草間彌生在1990年創作《南瓜》,並經東京手畫廊出售,而這間畫廊和富士電視台美術館就是1980年代最早開始出售草間彌生作品的藝廊。這幅作品繪於1990年,與1989年草間彌生在紐約的首場回顧展幾乎同時發生。這場在紐約國際當代藝術中心舉辦的回顧展獲得公眾的熱切關注,標示著草間彌生再次成為美國與歐洲市場中炙手可熱的寵兒。同年,她成為了首位登上《美國藝術雜誌》(Art in America)的日本藝術家。與此同時,她的作品在日本亦獲得重新審視──在《南瓜》(1990年)面世後的短短一年,東京富士電視台美術館和原美術館就舉辦了草間彌生的重大展覽「鏡屋(南瓜)」,而這個展覽隨後於1993年的第45屆威尼斯雙年展中再度舉辦,草間彌生成為了第一位在威尼斯雙年展上舉辦個展的女性藝術家。

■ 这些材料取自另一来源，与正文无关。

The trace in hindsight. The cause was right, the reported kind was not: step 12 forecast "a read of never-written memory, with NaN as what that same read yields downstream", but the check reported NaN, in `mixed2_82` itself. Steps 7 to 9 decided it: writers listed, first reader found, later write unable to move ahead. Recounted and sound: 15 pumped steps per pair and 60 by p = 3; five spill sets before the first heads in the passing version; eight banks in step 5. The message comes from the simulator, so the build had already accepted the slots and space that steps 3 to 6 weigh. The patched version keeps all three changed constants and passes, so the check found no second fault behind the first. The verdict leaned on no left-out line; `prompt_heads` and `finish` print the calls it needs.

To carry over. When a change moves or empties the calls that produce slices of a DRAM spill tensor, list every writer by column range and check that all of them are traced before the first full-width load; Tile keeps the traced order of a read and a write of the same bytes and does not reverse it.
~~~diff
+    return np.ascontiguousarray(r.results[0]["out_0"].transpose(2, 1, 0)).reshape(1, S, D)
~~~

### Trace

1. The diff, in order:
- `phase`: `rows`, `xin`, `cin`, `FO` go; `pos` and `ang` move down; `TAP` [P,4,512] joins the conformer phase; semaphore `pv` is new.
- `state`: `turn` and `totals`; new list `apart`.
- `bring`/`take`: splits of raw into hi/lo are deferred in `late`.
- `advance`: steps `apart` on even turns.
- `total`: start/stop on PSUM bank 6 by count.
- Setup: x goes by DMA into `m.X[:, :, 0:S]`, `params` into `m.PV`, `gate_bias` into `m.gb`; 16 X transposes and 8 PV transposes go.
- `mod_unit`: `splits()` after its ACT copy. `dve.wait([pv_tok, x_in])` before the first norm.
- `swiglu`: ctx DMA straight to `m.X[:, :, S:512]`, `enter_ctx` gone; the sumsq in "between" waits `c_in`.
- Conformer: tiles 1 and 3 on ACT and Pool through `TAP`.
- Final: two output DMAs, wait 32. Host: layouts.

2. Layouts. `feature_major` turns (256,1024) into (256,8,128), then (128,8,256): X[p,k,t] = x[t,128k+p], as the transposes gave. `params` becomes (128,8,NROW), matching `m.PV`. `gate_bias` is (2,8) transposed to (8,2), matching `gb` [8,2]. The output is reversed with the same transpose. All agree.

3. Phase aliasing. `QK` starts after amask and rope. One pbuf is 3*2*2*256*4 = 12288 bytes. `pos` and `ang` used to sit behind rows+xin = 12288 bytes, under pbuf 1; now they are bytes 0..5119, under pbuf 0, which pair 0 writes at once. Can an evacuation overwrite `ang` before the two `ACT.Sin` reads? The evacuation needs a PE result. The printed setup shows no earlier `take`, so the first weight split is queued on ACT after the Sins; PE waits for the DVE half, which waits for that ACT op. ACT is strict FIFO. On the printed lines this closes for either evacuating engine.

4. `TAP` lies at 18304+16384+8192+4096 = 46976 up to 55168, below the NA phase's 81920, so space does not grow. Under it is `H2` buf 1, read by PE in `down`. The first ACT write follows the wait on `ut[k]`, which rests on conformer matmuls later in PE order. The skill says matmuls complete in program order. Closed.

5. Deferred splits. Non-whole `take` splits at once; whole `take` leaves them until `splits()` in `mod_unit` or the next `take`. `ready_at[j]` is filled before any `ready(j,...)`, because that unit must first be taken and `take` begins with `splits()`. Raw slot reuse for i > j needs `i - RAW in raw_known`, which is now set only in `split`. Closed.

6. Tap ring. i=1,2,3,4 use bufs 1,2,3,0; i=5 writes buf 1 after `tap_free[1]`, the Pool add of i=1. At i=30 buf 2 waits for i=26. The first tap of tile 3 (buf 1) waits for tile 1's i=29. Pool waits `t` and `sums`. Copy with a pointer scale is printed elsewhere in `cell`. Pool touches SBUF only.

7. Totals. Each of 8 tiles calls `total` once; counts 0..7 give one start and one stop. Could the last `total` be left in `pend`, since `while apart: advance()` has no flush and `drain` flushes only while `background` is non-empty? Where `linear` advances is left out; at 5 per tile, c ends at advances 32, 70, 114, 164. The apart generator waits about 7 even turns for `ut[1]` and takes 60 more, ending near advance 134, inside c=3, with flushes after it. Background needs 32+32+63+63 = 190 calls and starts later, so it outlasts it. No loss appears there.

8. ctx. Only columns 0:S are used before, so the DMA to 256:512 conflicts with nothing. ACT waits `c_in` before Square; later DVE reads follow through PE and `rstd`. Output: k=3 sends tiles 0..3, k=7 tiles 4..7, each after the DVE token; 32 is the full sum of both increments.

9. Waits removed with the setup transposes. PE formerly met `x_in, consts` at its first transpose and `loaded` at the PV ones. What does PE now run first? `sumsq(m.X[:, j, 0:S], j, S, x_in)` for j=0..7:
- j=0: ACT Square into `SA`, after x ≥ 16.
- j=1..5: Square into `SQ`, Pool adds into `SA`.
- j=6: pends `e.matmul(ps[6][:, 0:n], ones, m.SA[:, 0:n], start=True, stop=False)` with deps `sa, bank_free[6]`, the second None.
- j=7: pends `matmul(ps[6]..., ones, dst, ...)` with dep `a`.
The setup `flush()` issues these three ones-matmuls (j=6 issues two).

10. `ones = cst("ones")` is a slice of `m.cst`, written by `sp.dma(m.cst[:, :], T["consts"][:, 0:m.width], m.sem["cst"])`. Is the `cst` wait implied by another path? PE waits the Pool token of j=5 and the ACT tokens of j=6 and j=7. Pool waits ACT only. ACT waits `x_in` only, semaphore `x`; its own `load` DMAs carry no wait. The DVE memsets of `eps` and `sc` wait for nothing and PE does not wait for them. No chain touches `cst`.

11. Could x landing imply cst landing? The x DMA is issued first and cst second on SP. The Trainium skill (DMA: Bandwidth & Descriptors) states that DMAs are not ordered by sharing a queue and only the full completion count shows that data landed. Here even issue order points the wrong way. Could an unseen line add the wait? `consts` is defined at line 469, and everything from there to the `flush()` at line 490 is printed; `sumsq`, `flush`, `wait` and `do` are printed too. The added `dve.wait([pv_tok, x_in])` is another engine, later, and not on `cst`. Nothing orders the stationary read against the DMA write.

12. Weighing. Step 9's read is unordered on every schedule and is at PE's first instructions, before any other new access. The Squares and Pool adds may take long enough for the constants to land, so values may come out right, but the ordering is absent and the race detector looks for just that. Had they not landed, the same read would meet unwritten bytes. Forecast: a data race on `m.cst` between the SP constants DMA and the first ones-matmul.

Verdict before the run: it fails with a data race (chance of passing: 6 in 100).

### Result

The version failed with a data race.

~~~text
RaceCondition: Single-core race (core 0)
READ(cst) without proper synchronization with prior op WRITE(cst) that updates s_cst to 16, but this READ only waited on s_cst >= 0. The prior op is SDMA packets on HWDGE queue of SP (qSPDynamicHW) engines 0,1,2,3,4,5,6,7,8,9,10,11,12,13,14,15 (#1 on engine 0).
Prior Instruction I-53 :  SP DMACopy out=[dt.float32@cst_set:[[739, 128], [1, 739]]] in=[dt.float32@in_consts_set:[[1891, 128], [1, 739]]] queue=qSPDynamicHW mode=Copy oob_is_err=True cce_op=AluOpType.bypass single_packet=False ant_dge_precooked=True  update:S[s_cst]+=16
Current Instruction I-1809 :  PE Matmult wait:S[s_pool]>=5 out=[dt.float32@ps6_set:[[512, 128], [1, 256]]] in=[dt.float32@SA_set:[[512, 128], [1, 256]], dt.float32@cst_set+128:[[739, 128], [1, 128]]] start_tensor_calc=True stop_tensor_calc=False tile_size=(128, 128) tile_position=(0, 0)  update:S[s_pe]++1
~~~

南瓜象徵草間彌生在精神和藝術上的重生,代表她從精神疾病的困擾中得到紓解,而這個過程與她在創作中不斷提升的複雜和靈巧程度相輔相成。如孟璐所說,草間的藝術創作「不僅要向瘋狂投降,還要將之征服。創傷必先要全然轉化,方可在人前呈現美感與意義」(孟璐撰,<天地之間:草間彌生的藝術>,載於《永恆的愛:草間彌生1958-1968年》展覽圖錄,洛杉磯藝術博物館,1998年,頁81)。